It doesn’t? It certainly does and thus the NT contains about 250 references to the OT and about 600 allusions by one count
It certainly does not, in the context that you previously applied. Obviously the Early Christians had the Old Testament and a culture to share. But that was not your point. Your point was that the Early Christian Catholic Church had to assent to the Jewish elders but dissented and thus they somehow in a twist of failed logic are thus not Chirst’s Church.
Your premise is disconnected to your conclusion as it fails to state the full facts of that situation into your original premise. Your omission is that the Jewish religion and the Christian, though connected, are two distinct religions with two completely different sets of beliefs. There is no logical connection, under those full set of facts that would allow your conclusion.
Incorrect: my premise is connected to my conclusion, which is that the means for determining Truth did not suddenly change with the institution of the church, but if it was according to the Roman model which you affirmed, then an infallible magisterium would have been necessary to establish both men and writings as being of God, with those it rejects being rejected.
And under which model 1st c. souls should have rejected Christ and the church - as you must today with those whom Rome rejects - as it began in dissent from the magisterium.
Your omission is that the Jewish religion and the Christian, though connected, are two distinct religions with two completely different sets of beliefs. There is no logical connection, under those full set of facts that would allow your conclusion.
That is simply not the case. As said, the means for determining Truth did not change, and it never required an infallible magisterium which sets Rome apart from Truth being established upon the weight of Scriptural substantiation.
As far as the OT Jewish (not in today's form) and the Christian religion being two completely different sets of beliefs, that is frankly absurd.
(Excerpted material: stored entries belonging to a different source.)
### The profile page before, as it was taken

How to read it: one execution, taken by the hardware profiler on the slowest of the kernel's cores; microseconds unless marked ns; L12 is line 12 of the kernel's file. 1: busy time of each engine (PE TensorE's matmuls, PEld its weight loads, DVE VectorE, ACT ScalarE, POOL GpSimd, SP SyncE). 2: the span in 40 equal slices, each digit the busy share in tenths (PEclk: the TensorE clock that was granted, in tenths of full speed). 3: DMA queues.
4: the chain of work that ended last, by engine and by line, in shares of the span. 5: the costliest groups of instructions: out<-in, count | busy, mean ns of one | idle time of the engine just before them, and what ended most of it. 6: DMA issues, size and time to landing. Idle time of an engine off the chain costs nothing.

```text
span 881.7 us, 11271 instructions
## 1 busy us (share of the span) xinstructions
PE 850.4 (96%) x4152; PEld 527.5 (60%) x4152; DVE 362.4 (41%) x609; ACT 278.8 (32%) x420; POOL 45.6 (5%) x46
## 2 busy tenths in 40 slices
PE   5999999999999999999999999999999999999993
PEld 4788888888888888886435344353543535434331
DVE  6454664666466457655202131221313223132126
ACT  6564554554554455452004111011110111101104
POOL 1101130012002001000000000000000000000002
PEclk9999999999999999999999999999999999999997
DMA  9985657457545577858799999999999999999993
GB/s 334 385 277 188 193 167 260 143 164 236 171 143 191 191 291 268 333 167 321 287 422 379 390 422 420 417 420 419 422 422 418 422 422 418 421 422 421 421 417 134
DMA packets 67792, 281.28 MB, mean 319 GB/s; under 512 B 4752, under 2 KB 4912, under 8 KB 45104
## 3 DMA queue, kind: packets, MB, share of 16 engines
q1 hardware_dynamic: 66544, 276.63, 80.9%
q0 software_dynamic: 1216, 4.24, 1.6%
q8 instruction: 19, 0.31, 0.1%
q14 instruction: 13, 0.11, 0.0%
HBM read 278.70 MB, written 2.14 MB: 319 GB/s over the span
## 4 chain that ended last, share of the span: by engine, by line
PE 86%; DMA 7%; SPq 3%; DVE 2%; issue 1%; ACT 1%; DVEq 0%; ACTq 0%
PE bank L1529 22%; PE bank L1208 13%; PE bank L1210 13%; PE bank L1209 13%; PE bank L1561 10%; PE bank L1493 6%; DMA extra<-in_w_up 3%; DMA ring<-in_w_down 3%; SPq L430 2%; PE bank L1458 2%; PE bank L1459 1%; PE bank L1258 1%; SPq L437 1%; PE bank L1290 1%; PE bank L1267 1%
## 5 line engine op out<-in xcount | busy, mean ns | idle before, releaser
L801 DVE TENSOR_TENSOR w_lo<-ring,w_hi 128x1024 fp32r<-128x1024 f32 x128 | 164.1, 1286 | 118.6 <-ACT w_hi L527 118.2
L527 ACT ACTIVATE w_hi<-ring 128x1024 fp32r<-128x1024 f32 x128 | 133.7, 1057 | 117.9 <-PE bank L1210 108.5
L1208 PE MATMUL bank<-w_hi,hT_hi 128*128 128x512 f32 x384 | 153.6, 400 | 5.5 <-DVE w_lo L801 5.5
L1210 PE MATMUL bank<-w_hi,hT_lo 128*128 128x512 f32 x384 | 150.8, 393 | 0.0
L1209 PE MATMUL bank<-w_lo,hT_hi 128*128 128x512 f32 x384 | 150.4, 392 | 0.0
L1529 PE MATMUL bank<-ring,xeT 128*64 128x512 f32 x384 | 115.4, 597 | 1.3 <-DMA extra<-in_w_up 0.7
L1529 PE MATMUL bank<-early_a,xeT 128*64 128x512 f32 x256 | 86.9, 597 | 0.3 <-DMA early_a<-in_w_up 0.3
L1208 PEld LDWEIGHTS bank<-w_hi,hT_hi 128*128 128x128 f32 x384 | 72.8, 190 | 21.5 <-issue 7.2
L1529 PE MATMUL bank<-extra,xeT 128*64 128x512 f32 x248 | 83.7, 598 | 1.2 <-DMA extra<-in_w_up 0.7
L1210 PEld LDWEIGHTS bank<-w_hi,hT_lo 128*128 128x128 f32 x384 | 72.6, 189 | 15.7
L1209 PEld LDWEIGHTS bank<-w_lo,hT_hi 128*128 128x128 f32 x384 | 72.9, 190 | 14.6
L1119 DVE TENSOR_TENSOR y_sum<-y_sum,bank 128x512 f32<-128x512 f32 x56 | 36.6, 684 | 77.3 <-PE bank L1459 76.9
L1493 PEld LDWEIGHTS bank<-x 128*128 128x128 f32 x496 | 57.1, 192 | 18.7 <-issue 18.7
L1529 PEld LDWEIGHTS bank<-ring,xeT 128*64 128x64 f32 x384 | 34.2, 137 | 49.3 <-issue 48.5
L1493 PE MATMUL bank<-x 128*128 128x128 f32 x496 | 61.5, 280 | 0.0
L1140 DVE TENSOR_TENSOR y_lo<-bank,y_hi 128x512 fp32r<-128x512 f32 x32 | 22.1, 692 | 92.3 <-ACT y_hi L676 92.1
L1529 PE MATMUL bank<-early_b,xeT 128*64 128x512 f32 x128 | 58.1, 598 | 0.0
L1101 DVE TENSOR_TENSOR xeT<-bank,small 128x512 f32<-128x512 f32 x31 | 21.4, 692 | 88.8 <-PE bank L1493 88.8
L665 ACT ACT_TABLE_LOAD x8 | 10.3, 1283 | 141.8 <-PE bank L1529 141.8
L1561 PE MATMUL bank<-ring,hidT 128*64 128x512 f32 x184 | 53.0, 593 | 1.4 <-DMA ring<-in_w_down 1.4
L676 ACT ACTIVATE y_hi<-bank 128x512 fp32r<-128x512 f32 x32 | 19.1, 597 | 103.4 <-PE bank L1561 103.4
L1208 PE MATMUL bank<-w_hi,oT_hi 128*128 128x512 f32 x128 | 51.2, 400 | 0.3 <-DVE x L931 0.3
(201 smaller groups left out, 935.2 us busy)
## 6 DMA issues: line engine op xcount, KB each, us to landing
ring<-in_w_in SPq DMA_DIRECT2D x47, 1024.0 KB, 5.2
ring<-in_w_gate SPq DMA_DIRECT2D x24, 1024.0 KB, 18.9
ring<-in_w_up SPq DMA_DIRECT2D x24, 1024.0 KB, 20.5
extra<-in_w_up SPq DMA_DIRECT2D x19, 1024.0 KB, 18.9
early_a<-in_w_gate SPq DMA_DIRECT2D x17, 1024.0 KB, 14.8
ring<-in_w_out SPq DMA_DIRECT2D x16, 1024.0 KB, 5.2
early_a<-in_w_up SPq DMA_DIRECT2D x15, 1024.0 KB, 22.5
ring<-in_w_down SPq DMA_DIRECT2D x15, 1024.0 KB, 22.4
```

In contrast to Islam ( which Rome has worshiping the same God as Catholics), in Christianity it is the same God that every saved Israelite believed in, though supremely revealed in Christ as God manifest in the flesh,
and which men all faced the same need for redemption because of breaking the same thing, that being the law of God, though under Moses this included the ceremonial and civil laws,
and which redemption was by the same means, that of the blood atonement, of which Christ was the perfect and final one,
with the forgiveness received the same way, that being by faith in the mercy of God and His atonement, out of a broken heart and a contrite spirit, (Ps. 34:18) although in Christ the Spirit is poured out upon all flesh that believe, not simply a few.
And which initially is declared the same way, that being by an outward mark.
And which results in the same thing, that being obedience to the word of God, with writings which were est. as Scripture being the transcendent material standard for obedience and testing truth claims.
And thus both looked forward to the coming of the Messiah and the new covenant, but which Christians realize has come in but will come again. Both upheld that which is in "the law of Moses, and in the prophets, and in the psalms" (Lk. 24:44) as the word of God and and as telling of Christ, with true Jews believing that Jesus was the Christ, and out of which faith further additions to Scripture flowed, but in conflation and complementarity to that which was prior est., and which additions the Jewish faith provided precedent for.
And while Christians are no longer under the ceremonial law, disobedience to the moral law is still sin, and by the Spirit they are to fulfill the righteousness of the law. (Rm. 8:4)
Briefly, a Jew who comes to Christ has seen the Father whom he worshiped, in finds in Christ the perfect atonement which the bull blood of bulls and goats pointed to. He finds in the church the Temple of God, "an habitation of God through the Spirit " (Eph. 2:21,22) which the Old Testament Temple pointed to.
And he partakes in a communal meal, in communion with His God and each other. Any he prays to the same triune God, though veiled in the Old Testament, "having boldness to enter into the holiest by the blood of Jesus." (Heb. 10:19)
It is true however, that the New Testament church no longer has a separate class for clergy titled "priests" and uniquely offering sacrifices for sins, yet all believers are priests.
There are other things of both contrast, yet seen by way of fulfillment, as well as sameness, and which altogether is in contrast to a converted Jew changing from a religion with a completely different sets of beliefs to another.
And the principle under which truth was est. remains.